Upon receipt of such information from an arbitrator or a party, the
administrator shall communicate it to the other parties and to the tribunal.
2. No party or
anyone acting on its behalf shall have any ex parte
communication relating to the case with any arbitrator, or with any candidate
for appointment as party-appointed arbitrator except to advise the candidate of
the general nature of the controversy and of the anticipated proceedings and to
discuss the candidate's qualifications, availability or independence in
relation to the parties, or to discuss the suitability of candidates for
selection as a third arbitrator where the parties or party designated
arbitrators are to participate in that selection. No party or anyone acting on
its behalf shall have any ex parte communication
relating to the case with any candidate for presiding arbitrator.
Article 8
1. A party may
challenge any arbitrator whenever circumstances exist
that give rise to justifiable doubts as to the arbitrator's impartiality or
independence. A party wishing to challenge an arbitrator shall send notice of
the challenge to the administrator within 15 days after being notified of the
appointment of the arbitrator or within 15 days after the circumstances giving rise
to the challenge become known to that party.
2. The challenge
shall state in writing the reasons for the challenge.
3. Upon receipt of
such a challenge, the administrator shall notify the other parties of the
challenge.

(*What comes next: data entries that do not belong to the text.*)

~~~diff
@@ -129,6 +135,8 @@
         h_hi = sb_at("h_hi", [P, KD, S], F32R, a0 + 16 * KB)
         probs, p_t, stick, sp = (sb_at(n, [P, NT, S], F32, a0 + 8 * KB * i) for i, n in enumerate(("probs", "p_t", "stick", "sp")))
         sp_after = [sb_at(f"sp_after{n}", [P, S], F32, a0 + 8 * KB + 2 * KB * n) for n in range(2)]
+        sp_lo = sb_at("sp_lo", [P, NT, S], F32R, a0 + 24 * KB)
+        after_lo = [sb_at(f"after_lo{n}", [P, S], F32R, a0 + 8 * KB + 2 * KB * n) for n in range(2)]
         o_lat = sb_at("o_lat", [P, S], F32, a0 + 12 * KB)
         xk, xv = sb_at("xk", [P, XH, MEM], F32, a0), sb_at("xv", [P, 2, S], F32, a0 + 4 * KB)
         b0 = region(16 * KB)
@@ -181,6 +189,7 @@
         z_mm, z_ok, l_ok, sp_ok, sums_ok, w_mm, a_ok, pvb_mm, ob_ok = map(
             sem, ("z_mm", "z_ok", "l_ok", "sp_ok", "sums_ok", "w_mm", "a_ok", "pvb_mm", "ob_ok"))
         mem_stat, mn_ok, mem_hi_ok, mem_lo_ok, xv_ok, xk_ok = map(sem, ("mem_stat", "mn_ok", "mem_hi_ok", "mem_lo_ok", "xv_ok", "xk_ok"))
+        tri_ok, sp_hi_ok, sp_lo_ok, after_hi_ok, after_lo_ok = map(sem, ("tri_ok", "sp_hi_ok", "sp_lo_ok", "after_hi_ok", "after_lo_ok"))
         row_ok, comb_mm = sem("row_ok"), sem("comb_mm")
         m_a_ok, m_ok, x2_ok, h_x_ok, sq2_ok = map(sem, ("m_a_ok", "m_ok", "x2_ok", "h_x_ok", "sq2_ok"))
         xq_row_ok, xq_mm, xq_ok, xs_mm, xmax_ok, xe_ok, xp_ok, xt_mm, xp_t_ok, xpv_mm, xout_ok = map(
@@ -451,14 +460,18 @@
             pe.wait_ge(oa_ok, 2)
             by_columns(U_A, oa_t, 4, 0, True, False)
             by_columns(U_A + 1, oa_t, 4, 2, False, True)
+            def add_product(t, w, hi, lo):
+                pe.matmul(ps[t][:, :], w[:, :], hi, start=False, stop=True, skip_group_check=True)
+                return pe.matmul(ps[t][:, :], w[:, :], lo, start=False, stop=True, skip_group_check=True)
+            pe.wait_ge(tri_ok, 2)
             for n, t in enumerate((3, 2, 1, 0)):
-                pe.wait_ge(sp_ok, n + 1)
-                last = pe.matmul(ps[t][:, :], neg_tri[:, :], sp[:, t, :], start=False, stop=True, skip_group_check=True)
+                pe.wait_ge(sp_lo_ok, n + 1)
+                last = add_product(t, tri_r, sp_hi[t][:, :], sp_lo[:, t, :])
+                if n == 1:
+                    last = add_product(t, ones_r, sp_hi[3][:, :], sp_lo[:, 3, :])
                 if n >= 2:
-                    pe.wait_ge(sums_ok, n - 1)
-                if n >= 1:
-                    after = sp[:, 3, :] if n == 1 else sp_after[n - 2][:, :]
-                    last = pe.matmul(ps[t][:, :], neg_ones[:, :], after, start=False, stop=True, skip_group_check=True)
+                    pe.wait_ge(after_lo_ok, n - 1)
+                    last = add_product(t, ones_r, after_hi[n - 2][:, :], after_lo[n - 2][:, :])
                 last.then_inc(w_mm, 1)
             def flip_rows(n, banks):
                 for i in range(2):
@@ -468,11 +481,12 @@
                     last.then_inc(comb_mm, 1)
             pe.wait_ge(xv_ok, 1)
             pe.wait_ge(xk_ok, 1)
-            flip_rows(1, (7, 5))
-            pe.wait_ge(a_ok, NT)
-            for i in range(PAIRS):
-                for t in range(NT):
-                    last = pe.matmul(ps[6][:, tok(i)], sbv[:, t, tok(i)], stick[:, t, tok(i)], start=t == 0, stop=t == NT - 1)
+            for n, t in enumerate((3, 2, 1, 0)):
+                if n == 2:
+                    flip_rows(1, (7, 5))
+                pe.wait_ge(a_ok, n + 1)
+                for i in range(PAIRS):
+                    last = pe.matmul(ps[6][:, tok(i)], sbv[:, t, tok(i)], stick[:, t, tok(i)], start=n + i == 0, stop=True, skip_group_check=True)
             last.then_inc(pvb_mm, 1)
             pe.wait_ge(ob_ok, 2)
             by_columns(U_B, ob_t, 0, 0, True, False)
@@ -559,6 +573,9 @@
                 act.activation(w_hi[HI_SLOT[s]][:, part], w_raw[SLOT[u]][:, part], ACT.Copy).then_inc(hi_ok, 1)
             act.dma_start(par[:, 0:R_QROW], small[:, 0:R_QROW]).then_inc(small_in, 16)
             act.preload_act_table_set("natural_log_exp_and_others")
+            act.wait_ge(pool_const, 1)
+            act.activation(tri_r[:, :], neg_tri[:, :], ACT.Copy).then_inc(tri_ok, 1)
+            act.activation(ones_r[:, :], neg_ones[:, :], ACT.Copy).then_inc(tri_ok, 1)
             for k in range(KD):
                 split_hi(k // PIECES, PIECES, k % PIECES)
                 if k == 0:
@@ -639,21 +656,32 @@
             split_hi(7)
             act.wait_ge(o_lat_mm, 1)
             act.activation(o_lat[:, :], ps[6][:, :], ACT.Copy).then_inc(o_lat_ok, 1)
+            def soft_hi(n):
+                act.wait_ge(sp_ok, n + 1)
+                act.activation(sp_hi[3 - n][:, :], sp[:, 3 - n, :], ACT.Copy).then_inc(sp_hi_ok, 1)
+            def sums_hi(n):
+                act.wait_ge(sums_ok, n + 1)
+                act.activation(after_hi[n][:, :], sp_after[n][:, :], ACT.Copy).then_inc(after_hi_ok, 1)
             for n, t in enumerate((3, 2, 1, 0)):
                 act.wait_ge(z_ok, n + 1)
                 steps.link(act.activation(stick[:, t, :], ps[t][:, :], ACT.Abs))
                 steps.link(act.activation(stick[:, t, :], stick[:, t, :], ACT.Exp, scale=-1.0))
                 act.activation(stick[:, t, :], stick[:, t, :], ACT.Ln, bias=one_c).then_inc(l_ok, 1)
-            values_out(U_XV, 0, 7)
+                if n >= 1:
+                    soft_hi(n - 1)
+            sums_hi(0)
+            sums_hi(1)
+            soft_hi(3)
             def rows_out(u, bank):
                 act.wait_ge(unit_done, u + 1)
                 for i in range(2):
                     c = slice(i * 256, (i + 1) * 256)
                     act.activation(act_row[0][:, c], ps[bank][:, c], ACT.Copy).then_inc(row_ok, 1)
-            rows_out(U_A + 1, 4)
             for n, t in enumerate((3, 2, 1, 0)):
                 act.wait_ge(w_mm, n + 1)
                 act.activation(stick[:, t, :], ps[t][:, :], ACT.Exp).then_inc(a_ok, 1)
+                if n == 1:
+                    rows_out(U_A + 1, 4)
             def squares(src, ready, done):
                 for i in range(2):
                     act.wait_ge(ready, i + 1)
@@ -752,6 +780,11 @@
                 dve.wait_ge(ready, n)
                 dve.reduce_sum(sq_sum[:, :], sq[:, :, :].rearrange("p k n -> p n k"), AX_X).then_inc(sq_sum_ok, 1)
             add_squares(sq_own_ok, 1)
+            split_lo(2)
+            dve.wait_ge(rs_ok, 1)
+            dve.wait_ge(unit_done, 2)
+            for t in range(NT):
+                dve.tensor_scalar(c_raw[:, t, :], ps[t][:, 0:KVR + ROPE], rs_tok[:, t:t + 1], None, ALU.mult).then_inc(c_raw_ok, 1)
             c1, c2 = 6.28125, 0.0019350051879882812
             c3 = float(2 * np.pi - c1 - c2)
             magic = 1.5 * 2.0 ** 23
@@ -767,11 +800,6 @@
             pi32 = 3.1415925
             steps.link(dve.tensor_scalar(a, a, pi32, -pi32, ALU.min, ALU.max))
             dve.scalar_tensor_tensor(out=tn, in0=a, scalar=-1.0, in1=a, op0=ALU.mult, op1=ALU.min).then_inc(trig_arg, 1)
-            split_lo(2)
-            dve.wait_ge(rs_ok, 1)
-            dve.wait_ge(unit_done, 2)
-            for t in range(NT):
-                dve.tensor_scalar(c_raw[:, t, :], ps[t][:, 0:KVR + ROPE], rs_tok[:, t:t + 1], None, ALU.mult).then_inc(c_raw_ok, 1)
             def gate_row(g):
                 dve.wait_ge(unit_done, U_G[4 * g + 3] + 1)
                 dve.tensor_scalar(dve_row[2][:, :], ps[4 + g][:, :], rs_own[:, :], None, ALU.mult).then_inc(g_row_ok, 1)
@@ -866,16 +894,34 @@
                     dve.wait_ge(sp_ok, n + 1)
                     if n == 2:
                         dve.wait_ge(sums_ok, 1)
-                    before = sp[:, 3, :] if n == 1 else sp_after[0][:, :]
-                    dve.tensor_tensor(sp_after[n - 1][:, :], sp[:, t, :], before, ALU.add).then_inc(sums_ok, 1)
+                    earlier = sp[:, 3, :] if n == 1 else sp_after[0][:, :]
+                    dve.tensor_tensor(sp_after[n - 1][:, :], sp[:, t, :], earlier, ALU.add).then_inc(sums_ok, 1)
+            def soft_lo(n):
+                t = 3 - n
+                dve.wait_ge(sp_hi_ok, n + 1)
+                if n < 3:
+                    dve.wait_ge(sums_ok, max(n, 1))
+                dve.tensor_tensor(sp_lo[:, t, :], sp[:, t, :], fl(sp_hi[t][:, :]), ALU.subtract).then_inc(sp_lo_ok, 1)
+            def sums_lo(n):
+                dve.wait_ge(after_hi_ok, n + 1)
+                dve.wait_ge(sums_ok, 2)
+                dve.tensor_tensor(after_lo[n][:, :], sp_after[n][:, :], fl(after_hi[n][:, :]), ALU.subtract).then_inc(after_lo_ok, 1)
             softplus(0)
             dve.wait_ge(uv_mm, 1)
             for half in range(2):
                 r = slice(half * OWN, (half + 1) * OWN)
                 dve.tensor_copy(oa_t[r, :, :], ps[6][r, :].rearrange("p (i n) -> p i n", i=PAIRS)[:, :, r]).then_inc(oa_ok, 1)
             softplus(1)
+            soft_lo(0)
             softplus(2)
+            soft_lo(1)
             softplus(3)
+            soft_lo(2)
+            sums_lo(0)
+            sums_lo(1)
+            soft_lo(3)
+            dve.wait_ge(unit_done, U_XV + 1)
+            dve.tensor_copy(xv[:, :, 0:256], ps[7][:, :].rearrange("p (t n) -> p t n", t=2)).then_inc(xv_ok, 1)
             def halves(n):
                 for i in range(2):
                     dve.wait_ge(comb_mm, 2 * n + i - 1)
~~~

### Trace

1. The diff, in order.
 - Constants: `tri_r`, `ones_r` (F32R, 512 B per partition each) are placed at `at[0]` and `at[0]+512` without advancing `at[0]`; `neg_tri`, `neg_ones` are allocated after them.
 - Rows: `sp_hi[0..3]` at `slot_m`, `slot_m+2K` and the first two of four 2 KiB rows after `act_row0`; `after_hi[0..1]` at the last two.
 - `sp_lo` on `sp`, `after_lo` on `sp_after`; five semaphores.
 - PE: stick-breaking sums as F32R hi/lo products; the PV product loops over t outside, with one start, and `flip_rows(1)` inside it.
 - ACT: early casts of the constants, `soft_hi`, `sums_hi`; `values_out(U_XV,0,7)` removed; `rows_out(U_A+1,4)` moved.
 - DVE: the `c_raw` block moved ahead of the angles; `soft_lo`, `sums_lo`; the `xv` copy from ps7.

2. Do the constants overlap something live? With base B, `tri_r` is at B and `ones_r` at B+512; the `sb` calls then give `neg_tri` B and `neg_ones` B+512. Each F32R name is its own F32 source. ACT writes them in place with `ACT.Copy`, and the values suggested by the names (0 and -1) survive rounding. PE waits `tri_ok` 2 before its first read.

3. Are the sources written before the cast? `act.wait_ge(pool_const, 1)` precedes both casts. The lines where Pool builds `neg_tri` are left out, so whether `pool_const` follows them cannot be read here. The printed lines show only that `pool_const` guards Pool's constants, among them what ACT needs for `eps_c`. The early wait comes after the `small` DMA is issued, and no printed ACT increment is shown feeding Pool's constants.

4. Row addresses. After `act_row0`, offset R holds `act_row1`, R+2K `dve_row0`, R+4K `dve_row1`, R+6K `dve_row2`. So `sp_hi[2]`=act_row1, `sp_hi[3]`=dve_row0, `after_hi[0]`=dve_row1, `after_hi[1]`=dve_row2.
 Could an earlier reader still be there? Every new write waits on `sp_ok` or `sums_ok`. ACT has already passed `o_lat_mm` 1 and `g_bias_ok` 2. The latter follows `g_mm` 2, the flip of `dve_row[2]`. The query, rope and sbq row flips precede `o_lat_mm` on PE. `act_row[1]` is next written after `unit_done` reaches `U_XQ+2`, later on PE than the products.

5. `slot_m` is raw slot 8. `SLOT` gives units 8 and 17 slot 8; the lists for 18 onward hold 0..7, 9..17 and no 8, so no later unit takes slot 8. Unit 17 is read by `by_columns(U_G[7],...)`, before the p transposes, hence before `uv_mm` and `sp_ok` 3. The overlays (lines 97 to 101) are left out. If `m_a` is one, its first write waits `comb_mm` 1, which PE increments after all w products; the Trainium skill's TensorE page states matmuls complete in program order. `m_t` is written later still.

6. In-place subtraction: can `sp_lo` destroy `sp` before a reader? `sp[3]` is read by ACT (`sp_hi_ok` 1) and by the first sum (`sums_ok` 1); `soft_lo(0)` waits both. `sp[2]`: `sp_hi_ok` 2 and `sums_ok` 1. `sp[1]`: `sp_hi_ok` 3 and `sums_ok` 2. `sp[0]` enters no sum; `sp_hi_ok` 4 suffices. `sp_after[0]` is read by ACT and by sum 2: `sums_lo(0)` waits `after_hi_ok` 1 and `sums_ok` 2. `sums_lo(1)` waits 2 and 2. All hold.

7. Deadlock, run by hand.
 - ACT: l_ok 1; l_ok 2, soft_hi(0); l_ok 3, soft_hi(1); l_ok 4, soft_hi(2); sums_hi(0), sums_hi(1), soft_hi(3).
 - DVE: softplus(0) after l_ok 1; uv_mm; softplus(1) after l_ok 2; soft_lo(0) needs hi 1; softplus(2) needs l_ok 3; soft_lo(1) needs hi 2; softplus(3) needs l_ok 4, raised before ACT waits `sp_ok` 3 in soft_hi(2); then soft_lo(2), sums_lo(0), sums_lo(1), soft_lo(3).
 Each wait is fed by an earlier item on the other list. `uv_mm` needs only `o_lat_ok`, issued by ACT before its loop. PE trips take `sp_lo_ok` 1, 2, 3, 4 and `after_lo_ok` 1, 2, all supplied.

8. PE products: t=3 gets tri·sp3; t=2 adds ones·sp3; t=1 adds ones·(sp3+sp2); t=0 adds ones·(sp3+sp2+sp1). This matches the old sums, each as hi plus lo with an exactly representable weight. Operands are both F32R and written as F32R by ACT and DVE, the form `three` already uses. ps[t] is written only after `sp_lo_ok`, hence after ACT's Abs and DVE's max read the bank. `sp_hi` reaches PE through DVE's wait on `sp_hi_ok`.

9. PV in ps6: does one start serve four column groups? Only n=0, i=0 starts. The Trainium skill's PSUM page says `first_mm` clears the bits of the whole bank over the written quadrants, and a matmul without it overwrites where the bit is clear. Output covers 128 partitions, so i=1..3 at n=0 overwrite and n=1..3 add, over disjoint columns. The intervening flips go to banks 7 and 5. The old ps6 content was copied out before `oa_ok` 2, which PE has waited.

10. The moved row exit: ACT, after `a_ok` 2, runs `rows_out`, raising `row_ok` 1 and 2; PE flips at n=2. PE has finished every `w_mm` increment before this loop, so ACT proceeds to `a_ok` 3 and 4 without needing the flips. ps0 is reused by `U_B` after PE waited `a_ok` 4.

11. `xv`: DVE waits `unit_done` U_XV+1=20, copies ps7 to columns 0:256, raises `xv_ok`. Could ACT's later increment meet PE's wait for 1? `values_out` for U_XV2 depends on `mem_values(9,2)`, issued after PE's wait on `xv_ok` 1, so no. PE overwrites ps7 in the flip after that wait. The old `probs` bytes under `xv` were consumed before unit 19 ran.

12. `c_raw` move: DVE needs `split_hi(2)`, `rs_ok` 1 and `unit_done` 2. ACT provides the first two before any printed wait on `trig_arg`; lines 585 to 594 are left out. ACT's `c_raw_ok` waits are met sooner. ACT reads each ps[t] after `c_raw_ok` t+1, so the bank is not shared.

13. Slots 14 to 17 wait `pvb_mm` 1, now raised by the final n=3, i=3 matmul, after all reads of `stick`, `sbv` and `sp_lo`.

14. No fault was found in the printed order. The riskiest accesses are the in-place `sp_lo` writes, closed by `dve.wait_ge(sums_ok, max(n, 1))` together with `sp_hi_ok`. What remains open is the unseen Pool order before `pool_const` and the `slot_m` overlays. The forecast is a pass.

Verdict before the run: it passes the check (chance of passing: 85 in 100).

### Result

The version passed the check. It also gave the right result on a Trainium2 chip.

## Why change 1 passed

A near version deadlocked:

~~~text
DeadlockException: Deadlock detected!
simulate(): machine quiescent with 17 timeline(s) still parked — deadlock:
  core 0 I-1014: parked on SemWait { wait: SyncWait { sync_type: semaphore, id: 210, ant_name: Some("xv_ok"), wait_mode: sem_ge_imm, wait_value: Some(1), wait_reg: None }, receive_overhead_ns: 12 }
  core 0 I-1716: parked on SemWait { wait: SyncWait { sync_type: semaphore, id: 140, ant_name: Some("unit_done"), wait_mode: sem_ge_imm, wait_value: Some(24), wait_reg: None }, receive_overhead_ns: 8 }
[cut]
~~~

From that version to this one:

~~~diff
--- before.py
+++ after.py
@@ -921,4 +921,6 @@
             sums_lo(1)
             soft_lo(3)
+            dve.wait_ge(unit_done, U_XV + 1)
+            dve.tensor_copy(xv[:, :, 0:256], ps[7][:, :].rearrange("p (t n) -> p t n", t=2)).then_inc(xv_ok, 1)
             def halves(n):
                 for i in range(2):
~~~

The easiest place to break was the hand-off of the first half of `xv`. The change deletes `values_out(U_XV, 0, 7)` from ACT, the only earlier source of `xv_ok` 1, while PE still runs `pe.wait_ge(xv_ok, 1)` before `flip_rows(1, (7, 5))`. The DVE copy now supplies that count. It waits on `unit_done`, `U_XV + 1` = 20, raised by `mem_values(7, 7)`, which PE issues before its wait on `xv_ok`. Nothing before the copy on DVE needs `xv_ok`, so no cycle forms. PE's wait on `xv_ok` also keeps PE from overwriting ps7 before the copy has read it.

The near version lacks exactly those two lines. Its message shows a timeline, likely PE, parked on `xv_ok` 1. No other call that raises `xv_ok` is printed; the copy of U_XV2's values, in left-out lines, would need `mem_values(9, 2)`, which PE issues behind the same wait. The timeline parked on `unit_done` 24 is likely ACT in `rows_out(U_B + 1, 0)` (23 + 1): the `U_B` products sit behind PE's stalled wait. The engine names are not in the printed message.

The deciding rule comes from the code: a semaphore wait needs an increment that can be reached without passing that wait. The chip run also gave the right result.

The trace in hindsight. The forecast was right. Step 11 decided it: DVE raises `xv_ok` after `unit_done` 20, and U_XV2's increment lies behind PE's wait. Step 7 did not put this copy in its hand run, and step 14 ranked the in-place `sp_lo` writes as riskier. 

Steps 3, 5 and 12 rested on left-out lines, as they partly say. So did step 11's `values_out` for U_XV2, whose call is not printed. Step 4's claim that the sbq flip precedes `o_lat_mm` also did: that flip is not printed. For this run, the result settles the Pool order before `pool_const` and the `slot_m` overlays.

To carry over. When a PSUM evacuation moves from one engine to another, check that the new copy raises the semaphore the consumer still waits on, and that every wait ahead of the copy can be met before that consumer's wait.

When an arbitrator has been challenged by one party, the other party
or parties may agree to the acceptance of the challenge and, if there is
agreement, the arbitrator shall withdraw. The challenged arbitrator may also
withdraw from office in the absence of such agreement. In neither case does
withdrawal imply acceptance of the validity of the grounds for the challenge.
Article 9
If the other party or parties do not agree to the challenge or the
challenged arbitrator does not withdraw, the administrator in its sole
discretion shall make the decision on the challenge.
Article 10
If an arbitrator withdraws after a challenge, or the administrator
sustains the challenge, or the administrator determines that there are
sufficient reasons to accept the resignation of an arbitrator, or an arbitrator
dies, a substitute arbitrator shall be appointed pursuant to the provisions of
Article 6, unless the parties otherwise agree.
Article 11
1. If an arbitrator
on a three-person tribunal fails to participate in the arbitration for reasons
other than those identified in Article 10, the two other arbitrators shall have
the power in their sole discretion to continue the arbitration and to make any
decision, ruling or award, notwithstanding the failure of the third arbitrator
to participate. In determining whether to continue the arbitration or to render
any decision, ruling or award without the participation of an arbitrator, the
two other arbitrators shall take into account the stage of the arbitration, the
reason, if any, expressed by the third arbitrator for such nonparticipation,
and such other matters as they consider appropriate in the circumstances of the
case. In the event that the two other arbitrators determine not to continue the
arbitration without the participation of the third arbitrator, the
administrator on proof satisfactory to it shall declare the office vacant, and
a substitute arbitrator shall be appointed pursuant to the provisions of
Article 6, unless the parties otherwise agree.
2. If a substitute
arbitrator is appointed under either Article 10 or Article 11, the tribunal
shall determine at its sole discretion whether all or part of any prior
hearings shall be repeated.
Article 12
Any party may be represented in the arbitration. The names, addresses
and telephone numbers of representatives shall be communicated in writing to
the other parties and to the administrator. Once the tribunal has been
established, the parties or their representatives may communicate in writing
directly with the tribunal.
Article 13
1. If the parties
disagree as to the place of arbitration, the administrator may initially
determine the place of arbitration, subject to the power of the tribunal to
determine finally the place of arbitration within 60 days after its
constitution. All such determinations shall be made having regard for the
contentions of the parties and the circumstances of the arbitration.
2. The tribunal may
hold conferences or hear witnesses or inspect property or documents at any
place it deems appropriate. The parties shall be given sufficient written
notice to enable them to be present at any such proceedings.
Article 14
If the parties have not agreed otherwise, the language(s) of the
arbitration shall be that of the documents containing the arbitration
agreement, subject to the power of the tribunal to determine otherwise based
upon the contentions of the parties and the circumstances of the arbitration.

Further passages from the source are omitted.